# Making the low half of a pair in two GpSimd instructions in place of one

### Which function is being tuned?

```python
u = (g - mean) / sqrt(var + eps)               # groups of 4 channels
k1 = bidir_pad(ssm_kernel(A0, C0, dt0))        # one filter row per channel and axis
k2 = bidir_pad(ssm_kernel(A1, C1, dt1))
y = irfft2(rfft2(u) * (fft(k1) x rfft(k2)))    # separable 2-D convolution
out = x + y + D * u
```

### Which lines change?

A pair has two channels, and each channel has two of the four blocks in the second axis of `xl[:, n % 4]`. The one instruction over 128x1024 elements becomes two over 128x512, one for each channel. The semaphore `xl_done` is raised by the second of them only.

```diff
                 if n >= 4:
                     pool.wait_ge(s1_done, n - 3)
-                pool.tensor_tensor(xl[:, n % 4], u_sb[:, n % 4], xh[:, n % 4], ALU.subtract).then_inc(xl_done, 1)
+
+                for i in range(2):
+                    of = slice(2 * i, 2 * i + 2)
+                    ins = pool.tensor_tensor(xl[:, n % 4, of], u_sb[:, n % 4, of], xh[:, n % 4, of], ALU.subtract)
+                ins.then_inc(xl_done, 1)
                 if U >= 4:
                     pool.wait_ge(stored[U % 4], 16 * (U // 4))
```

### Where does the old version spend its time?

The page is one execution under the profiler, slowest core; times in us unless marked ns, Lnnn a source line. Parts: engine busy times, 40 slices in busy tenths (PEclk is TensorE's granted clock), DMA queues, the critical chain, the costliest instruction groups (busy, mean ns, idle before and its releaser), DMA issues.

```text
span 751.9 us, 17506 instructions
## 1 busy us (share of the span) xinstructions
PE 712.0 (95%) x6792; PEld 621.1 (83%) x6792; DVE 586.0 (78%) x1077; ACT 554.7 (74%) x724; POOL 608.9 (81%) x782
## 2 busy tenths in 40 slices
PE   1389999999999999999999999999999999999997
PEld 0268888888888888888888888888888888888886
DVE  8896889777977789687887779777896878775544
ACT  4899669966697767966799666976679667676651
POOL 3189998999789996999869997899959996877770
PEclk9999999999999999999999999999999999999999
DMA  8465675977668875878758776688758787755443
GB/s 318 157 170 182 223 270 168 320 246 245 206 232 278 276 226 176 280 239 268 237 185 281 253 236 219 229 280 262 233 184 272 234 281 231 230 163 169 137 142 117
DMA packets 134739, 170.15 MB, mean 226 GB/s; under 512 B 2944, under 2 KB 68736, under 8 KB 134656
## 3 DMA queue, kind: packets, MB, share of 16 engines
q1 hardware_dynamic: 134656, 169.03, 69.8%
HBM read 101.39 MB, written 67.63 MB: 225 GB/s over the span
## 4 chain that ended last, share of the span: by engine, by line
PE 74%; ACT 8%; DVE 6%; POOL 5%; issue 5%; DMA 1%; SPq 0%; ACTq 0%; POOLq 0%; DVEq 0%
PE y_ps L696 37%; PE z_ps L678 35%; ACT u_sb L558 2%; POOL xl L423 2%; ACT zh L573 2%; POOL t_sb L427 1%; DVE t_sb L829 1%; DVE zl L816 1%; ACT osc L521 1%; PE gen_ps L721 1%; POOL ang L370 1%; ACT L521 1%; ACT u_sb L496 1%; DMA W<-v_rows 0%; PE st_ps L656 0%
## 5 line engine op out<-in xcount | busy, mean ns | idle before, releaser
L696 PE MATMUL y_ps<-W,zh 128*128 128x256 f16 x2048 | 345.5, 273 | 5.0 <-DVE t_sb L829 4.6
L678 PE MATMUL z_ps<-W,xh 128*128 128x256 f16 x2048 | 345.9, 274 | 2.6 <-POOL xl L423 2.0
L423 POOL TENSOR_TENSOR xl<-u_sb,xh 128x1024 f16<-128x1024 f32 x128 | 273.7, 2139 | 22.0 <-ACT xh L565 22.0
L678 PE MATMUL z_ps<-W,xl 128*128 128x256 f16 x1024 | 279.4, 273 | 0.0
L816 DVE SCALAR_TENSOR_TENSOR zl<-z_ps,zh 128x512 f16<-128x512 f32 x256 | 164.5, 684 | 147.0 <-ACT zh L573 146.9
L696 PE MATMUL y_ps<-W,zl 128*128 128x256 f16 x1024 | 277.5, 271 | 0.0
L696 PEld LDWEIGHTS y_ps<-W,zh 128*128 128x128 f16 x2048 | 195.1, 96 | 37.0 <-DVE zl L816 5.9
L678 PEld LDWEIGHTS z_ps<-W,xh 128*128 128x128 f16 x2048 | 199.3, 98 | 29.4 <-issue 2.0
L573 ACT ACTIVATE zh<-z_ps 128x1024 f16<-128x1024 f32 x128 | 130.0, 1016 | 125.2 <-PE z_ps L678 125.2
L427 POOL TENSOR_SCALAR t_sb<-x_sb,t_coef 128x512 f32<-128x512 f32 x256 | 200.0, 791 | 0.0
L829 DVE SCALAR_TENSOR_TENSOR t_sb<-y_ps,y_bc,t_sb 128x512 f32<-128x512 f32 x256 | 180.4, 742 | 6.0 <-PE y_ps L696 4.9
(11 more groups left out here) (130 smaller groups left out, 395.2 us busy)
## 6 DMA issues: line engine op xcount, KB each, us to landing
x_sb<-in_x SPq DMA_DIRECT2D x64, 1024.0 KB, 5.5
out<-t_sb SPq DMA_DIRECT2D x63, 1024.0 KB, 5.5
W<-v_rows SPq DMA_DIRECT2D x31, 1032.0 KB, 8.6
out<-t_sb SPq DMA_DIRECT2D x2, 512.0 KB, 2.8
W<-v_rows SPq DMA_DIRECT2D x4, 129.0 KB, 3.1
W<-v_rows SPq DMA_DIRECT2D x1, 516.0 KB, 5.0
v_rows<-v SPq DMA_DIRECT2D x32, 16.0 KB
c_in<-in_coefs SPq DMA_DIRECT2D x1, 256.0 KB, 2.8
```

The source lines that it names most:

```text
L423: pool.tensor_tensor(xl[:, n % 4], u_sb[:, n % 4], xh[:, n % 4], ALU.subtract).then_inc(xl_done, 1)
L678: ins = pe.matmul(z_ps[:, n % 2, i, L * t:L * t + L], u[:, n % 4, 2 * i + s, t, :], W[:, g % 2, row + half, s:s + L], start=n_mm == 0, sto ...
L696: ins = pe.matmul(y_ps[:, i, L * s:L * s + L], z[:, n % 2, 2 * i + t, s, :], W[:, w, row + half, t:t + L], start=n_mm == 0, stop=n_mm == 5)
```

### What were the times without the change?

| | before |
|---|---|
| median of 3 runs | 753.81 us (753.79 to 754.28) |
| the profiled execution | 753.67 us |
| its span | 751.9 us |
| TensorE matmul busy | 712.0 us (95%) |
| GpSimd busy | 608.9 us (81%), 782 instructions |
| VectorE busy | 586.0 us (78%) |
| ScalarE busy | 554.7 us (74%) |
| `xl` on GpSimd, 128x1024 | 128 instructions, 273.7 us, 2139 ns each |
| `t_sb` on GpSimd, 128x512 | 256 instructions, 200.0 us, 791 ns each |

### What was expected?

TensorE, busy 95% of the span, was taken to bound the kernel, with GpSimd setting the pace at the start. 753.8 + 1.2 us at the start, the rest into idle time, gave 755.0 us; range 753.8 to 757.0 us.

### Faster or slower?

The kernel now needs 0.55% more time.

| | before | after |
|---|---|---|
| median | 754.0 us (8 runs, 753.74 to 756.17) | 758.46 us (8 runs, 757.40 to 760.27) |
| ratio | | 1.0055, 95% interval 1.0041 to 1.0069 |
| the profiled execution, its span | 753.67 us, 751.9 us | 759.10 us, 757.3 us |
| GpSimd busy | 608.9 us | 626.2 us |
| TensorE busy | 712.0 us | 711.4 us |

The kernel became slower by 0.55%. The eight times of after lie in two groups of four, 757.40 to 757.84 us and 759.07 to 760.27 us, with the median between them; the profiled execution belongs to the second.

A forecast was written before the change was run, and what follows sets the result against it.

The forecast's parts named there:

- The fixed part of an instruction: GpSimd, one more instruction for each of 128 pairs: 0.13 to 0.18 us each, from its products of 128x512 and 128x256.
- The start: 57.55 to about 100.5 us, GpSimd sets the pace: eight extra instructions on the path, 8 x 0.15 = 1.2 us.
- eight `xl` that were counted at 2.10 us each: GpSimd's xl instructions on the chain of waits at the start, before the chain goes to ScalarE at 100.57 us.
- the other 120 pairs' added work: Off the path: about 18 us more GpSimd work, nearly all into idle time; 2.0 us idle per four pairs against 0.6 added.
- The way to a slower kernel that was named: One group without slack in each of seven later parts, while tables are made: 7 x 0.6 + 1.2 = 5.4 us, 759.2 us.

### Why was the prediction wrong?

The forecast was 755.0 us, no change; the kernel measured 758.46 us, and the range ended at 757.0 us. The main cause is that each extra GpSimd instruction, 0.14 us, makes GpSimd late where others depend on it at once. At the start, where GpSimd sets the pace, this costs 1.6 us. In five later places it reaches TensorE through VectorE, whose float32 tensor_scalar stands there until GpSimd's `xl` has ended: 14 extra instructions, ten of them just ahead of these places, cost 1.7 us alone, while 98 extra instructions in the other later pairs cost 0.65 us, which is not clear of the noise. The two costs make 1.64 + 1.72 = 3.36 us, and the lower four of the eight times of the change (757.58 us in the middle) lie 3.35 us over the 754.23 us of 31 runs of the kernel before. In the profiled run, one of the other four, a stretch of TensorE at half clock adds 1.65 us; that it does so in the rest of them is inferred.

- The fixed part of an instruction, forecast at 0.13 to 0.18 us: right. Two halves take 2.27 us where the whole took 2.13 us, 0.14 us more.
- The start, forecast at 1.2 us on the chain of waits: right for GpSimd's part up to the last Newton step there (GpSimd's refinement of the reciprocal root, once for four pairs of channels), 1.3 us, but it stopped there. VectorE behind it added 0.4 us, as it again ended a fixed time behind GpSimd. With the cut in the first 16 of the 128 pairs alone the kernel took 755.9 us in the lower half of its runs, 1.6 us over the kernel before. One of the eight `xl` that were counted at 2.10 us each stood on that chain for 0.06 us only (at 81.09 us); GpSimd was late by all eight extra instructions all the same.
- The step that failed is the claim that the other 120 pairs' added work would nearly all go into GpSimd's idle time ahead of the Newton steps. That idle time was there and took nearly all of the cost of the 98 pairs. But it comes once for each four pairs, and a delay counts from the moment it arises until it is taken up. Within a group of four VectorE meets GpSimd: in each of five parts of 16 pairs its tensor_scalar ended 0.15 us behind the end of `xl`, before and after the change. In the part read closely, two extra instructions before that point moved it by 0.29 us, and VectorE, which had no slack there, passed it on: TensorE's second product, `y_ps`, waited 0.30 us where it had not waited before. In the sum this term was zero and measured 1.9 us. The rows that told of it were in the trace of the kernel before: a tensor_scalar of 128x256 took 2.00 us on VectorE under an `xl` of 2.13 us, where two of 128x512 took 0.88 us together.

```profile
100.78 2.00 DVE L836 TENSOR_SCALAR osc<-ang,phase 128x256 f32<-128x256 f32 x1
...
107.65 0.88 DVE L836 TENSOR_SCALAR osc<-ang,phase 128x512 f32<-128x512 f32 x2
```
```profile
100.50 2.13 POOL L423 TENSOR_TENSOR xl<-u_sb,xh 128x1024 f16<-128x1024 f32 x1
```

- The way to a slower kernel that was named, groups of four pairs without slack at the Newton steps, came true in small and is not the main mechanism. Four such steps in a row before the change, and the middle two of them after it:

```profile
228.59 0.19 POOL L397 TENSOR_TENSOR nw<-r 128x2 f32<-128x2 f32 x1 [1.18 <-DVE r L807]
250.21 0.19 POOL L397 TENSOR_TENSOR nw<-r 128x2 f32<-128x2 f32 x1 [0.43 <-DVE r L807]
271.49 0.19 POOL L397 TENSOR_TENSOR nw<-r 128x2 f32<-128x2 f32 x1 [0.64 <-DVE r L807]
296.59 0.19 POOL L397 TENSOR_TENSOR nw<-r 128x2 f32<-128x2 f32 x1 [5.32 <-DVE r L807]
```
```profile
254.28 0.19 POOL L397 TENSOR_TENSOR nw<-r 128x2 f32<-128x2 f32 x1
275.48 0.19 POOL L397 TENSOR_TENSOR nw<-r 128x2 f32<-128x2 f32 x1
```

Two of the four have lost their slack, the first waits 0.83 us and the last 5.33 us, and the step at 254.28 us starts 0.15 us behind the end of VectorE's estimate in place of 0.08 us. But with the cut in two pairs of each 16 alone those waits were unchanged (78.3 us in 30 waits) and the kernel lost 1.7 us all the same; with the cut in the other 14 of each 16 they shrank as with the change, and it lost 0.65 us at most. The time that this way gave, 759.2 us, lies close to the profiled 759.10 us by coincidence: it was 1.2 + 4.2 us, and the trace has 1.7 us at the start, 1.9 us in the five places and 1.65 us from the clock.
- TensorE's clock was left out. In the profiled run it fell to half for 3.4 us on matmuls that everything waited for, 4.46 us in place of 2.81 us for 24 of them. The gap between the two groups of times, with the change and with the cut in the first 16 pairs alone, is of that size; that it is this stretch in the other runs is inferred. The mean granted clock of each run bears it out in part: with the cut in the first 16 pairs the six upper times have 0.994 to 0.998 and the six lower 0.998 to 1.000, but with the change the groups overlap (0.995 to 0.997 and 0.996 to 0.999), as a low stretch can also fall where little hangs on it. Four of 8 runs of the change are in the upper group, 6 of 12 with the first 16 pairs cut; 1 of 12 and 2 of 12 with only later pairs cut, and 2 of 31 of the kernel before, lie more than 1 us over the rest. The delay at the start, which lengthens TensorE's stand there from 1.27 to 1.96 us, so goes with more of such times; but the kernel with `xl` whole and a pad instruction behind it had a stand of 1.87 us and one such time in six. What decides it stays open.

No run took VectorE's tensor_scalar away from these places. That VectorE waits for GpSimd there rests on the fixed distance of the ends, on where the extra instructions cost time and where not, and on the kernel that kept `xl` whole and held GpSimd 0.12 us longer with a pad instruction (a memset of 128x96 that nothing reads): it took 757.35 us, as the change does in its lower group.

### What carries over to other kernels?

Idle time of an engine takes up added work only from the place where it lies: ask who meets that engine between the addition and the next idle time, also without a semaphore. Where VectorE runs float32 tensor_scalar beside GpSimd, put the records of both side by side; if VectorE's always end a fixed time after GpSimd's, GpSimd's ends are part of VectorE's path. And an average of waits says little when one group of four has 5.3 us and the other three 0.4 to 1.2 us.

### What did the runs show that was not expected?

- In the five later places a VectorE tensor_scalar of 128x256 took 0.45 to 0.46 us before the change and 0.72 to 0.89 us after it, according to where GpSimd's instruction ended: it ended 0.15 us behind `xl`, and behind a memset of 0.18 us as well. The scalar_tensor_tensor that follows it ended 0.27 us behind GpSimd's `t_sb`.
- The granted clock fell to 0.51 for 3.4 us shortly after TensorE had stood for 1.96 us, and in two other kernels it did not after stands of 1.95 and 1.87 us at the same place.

- _Work required_
Which lines in the listing have the string "span"? Pick them out and copy them.

- _Written answer_
span 751.9 us, 17506 instructions
## 1 busy us (share of the span) xinstructions
HBM read 101.39 MB, written 67.63 MB: 225 GB/s over the span
## 4 chain that ended last, share of the span: by engine, by line
| its span | 751.9 us |
TensorE, busy 95% of the span, was taken to bound the kernel, with GpSimd setting the pace at the start. 753.8 + 1.2 us at the start, the rest into idle time, gave 755.0 us; range 753.8 to 757.0 us.
| the profiled execution, its span | 753.67 us, 751.9 us | 759.10 us, 757.3 us |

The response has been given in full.